Derek Hail | March 20, 2006 at 3:43 pm
You know how I know you’re gay?
YOu put lipstick on in the mirror as a man.
That’s gay?
Cynicharisma | March 20, 2006 at 3:45 pm
Maybe he’s got an audition to be Ronald McDonald.
? shhexycorin ? | March 20, 2006 at 3:49 pm
#4 You’re right, make-up on a man automatically makes him gay.
suzy | March 20, 2006 at 3:54 pm
lol he sorta looks like leonardo dicaprio in the picture on the right lol
SuperSpence | March 20, 2006 at 3:57 pm
#4 You’re right, make-up on a man automatically makes him gay.
REPLY: It doesn’t make him straight, that’s for sure. If Josh Hartnett wants to dress like an Italian prostitute, that’s cool with me. I support his right to his lifestyle and I support the right of pitiful females everywhere to continue to believe he’s heterosexual. Pretty much the same girls who used to say: “Tom Cruise? No way is he gay. He’s not weird either.
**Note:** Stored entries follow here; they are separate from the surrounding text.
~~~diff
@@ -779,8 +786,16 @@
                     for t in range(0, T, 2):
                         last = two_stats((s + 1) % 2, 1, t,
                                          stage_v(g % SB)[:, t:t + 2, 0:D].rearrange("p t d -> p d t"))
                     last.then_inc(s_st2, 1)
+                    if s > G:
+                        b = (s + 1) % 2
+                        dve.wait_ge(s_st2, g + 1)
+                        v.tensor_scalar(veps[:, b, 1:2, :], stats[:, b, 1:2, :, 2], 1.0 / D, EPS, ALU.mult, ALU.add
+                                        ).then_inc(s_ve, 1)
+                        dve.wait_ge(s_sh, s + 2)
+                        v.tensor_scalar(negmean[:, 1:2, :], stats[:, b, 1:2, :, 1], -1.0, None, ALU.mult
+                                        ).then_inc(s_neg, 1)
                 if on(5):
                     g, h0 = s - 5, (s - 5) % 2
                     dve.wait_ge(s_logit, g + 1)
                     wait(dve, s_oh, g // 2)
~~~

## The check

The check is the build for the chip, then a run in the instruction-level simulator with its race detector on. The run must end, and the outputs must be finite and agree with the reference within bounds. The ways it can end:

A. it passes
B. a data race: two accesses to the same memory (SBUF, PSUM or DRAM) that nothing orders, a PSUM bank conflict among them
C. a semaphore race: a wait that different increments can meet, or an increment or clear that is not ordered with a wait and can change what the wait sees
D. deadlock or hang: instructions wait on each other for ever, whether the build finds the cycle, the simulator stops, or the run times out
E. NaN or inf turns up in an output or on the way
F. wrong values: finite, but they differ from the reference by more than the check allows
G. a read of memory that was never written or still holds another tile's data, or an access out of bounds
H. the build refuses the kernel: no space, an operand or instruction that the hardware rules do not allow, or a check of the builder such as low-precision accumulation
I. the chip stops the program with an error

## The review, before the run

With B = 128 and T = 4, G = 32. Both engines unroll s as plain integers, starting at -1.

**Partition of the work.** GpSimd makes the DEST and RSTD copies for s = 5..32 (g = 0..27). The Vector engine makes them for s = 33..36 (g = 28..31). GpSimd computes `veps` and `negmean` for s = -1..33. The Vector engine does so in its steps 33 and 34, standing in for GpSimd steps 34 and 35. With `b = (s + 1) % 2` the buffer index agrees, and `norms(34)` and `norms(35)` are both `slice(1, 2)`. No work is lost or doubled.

He’s my top gun and one day he’ll fire a bullet of love right into my heart.”
At least, that’s what I read in in the diary of every girl I dated from 1987-2002.
MeganHarris | March 20, 2006 at 3:58 pm
Weird is right!! Is this the asshole who was talking shit about Lindsay Lohan???
rachel | March 20, 2006 at 3:59 pm
I don’t get it.
Georgia | March 20, 2006 at 4:00 pm
He doesn’t want to be considered “good looking” because he thinks it will ruin his chances at a meaningful career.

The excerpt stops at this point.